Since different devices don't have the same gamut, they need some rearrangement near the borders of the gamut. Some colors need to be shifted to the inside of the gamut as they otherwise cannot be represented on the output device and would simply be clipped. For instance to print a mostly saturated blue from a monitor to paper with a typical CMYK printer will surely fail. The paper blue will not be that saturated. Conversely, the bright cyan of an inkjet printer cannot be easily presented on an average computer monitor. The color management system can utilize various methods to achieve desired results and give experienced users control of the gamut mapping behavior.
When the gamut of source color space exceeds that of the destination, saturated colors are liable to become clipped (inaccurately represented). The color management module can deal with this problem in several ways. The ICC specification includes four different rendering intents: absolute colorimetric, relative colorimetric, perceptual, and saturation. Absolute colorimetric : Absolute colorimetry and relative colorimetry actually use the same table but differ in the adjustment for the white point media. If my output device had a much larger gamut than the source data that (i.e. all the colors in the can be represented data), using the absolute colorimetry rendering intent would "ideally" (ignoring noise, precision etc) give an exact output of the specified CIELAB values. It might not look right, but an instrument making measurements on the print would indicate that it was correct. Absolute colorimetry is useful to get an exact specified color (e.g. IBM blue). It could also be to quantify the accuracy of mapping methods. The colors outside of the proof print system's possible color are mapped to the boundary of the color gamut. Relative colorimetric : The goal in relative colorimetry is to be truthful to the specified color, with only a correction for the media. Relative colorimetry is useful in proofing applications, since you are using it to get an idea of how a print on one device will appear on a different device. Media differences are the only thing you really would like to adjust for. Obviously there has to be some gamut mapping going on also. Usually this is done in a way where hue and lightness are maintained at the cost of reduced saturation. Relative colorimetric is the default rendering intent on most systems. Perceptual and Saturation : The perceptual and saturation intents are where the results really depend upon the profile maker. This is even how some of the competitors in this market differentiate themselves. These intents should be created by the profile maker so that pleasing images occur with the perceptual intent while eye-catching business graphics occur with the saturation intent. This is achieved through the use of different perceptual remaps of the data as well as different gamut mapping methods.
Color matching module (also -method or -system) is a software algorithm that adjusts the numerical values that get sent to or received from different devices so that the perceived color they produce remains consistent. The key issue here is how to deal with a color that cannot be reproduced on a certain device in order to show it through a different device as if it were visually the same color, just as when the reproducible color range between color transparencies and printed matters are different. There is no common method for this process, and the performance depends on the capability of each color matching method.

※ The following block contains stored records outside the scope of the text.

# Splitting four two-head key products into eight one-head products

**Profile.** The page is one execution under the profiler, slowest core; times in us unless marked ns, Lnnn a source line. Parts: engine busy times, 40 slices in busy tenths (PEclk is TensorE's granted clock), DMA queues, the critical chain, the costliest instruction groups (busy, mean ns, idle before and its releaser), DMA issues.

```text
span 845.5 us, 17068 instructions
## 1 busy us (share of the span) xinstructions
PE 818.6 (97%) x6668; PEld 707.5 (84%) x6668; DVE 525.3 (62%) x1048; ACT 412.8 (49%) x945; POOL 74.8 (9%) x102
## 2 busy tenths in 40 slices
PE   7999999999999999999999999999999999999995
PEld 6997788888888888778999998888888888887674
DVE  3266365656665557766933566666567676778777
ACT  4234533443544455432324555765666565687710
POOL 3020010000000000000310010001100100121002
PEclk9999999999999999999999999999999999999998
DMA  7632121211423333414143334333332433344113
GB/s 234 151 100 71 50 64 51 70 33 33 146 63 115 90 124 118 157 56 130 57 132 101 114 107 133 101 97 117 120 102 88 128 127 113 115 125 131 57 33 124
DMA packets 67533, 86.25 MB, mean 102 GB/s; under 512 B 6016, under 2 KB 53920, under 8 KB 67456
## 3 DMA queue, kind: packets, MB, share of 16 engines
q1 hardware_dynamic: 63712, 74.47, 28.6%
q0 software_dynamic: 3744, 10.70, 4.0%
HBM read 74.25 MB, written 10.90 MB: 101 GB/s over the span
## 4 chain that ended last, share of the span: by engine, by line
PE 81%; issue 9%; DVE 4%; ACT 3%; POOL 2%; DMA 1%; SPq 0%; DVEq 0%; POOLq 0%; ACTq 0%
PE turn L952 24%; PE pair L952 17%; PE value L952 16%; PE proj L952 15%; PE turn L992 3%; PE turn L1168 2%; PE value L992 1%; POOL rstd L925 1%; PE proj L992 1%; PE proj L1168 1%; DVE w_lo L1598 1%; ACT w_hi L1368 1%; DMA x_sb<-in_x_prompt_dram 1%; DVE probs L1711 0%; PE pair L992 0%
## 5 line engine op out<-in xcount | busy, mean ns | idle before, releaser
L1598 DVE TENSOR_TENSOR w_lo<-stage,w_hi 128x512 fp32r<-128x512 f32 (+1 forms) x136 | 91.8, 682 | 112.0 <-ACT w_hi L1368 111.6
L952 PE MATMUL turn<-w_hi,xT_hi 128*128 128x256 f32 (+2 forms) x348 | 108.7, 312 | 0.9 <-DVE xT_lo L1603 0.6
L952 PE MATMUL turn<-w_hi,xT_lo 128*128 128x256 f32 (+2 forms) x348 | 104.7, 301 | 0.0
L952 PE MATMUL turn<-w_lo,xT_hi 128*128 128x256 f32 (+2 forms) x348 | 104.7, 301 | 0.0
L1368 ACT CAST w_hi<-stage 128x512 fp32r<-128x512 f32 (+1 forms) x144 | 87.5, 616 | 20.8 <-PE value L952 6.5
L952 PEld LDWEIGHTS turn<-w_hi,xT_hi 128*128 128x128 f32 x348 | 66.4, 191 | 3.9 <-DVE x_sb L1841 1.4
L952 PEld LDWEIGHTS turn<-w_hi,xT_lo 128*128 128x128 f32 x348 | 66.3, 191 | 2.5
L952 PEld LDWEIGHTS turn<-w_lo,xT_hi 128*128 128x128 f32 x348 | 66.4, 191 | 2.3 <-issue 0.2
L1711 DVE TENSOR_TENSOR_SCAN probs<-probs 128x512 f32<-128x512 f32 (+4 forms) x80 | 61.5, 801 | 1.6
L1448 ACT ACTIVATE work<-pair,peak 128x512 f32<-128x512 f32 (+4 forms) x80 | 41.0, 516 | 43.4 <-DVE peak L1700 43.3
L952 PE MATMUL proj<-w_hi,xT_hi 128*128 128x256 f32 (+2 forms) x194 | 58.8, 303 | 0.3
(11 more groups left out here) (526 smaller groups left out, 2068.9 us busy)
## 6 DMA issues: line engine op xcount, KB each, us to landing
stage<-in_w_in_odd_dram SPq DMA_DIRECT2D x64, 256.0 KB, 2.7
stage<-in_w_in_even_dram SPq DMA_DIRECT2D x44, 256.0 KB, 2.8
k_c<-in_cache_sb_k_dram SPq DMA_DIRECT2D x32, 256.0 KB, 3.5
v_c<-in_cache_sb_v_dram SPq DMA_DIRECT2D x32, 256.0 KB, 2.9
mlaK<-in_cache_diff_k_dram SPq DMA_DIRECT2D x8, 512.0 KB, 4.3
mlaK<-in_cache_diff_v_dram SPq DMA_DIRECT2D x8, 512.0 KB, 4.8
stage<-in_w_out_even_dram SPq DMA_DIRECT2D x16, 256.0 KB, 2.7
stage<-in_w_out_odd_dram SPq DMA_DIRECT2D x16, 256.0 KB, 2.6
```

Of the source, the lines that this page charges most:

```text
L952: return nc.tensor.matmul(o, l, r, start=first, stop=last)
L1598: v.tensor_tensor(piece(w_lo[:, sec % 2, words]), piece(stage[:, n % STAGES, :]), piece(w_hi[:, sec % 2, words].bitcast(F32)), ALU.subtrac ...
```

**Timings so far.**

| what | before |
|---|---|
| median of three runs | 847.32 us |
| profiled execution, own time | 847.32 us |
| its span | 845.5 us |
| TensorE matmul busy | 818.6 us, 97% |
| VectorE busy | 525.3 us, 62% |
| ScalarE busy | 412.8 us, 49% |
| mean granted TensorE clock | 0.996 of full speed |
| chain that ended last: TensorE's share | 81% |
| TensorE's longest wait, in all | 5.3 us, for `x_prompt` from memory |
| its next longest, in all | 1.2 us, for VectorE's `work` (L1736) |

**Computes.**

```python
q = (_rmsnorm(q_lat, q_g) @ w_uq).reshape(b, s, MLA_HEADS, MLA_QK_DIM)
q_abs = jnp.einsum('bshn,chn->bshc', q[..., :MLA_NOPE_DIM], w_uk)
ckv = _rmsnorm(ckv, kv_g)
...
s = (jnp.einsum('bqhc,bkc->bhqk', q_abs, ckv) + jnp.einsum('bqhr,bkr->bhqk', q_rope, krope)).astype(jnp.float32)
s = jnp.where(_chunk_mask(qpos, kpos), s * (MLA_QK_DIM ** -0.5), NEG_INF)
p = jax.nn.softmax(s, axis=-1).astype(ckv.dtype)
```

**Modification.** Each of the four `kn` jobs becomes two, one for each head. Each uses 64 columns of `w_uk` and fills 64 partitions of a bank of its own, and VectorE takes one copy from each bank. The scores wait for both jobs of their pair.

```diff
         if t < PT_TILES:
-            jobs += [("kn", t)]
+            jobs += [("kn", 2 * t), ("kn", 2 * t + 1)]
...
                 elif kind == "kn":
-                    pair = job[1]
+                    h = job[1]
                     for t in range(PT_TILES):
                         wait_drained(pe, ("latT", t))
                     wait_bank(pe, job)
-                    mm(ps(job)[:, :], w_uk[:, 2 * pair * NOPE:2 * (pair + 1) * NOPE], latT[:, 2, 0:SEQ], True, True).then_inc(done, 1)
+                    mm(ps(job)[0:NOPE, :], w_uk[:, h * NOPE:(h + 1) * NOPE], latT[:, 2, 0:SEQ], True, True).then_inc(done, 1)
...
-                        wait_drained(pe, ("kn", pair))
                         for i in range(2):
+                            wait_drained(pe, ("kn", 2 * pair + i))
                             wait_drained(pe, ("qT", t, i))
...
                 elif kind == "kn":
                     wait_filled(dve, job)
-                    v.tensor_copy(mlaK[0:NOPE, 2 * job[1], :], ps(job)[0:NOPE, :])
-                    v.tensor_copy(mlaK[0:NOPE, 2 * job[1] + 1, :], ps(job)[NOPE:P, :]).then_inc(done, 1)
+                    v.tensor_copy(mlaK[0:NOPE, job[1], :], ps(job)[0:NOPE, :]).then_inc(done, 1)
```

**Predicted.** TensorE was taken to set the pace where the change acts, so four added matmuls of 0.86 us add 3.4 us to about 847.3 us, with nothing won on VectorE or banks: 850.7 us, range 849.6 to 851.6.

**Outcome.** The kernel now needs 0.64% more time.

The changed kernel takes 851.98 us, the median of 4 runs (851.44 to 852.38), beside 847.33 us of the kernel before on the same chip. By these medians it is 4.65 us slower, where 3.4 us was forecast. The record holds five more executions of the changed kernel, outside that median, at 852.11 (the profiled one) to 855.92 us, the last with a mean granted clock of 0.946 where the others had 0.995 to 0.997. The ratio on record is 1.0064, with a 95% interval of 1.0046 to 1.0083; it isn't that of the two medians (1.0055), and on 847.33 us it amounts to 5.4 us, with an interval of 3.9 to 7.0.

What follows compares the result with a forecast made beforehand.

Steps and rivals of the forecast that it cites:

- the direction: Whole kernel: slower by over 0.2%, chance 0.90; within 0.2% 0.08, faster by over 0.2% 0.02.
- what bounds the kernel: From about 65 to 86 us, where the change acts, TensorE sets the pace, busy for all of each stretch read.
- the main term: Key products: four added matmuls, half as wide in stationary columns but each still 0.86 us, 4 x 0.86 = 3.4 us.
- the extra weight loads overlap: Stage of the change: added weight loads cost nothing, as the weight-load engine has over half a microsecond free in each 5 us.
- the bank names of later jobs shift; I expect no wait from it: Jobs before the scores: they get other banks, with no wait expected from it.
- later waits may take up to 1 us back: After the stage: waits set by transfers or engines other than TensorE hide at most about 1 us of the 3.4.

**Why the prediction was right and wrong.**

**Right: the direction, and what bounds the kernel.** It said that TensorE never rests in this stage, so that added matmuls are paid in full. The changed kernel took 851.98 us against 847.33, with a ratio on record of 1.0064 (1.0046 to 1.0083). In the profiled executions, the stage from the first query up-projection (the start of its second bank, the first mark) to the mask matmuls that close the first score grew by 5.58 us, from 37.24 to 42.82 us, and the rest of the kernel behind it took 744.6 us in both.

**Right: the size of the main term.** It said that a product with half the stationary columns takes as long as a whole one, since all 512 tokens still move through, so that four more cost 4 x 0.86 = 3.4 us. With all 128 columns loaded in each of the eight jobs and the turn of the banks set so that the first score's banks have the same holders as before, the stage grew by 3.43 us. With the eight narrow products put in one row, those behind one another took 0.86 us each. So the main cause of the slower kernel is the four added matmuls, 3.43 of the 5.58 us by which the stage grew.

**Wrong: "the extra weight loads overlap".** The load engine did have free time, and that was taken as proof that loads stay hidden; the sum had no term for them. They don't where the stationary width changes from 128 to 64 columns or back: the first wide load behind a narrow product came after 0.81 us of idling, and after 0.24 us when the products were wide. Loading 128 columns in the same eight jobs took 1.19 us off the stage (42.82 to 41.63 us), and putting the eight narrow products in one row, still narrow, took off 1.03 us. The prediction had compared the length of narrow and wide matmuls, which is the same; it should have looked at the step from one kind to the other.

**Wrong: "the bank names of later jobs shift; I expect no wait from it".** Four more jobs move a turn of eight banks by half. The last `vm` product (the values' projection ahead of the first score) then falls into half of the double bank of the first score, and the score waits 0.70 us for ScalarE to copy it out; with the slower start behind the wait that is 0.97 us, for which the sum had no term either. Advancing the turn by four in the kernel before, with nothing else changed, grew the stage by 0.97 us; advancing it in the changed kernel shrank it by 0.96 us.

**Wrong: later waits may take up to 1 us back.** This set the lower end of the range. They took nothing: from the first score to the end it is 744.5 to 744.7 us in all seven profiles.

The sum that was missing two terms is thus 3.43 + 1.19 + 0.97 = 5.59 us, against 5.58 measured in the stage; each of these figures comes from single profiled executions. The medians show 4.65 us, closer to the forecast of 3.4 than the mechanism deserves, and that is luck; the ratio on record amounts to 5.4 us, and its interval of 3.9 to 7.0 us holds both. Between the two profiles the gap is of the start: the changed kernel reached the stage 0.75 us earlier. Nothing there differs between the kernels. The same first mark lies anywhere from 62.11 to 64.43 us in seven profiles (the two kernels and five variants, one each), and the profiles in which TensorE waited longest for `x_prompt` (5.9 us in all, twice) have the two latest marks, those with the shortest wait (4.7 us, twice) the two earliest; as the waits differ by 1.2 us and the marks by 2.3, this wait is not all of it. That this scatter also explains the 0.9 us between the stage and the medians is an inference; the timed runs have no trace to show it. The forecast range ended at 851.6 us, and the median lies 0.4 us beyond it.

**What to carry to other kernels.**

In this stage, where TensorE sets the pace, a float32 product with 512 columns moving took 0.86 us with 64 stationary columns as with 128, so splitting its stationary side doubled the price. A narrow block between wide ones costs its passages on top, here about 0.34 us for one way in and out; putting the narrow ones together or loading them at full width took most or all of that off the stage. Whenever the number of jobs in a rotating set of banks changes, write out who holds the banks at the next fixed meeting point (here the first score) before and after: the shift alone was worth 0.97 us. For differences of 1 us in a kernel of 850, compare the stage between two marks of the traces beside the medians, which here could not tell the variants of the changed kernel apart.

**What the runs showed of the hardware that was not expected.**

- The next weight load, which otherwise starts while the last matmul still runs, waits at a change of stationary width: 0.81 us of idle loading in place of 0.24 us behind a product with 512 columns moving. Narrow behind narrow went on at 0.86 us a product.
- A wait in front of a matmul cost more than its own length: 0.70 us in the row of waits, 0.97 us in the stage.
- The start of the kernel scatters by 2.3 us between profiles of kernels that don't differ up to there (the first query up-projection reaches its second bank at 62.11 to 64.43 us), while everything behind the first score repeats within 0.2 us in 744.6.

Some well known CMMs are ColorSync, Adobe CMM, LittleCMS, and ArgyllCMS
Beginning with Windows Vista, color management in Windows is handled at the OS level through an ICC V4-compatible color management standard and API known as Windows Color System. WCS supplements the Image Color Management (ICM) system in Windows 2000 and Windows XP, originally written by Heidelberg.
Apple's Mac OS X and the classic Mac OS have long had a color management module, ColorSync.
The Linux operating system uses ICC profiles, but support for color management on this platform is still quite nascent, with only a handful of applications supporting, some through LittleCMS.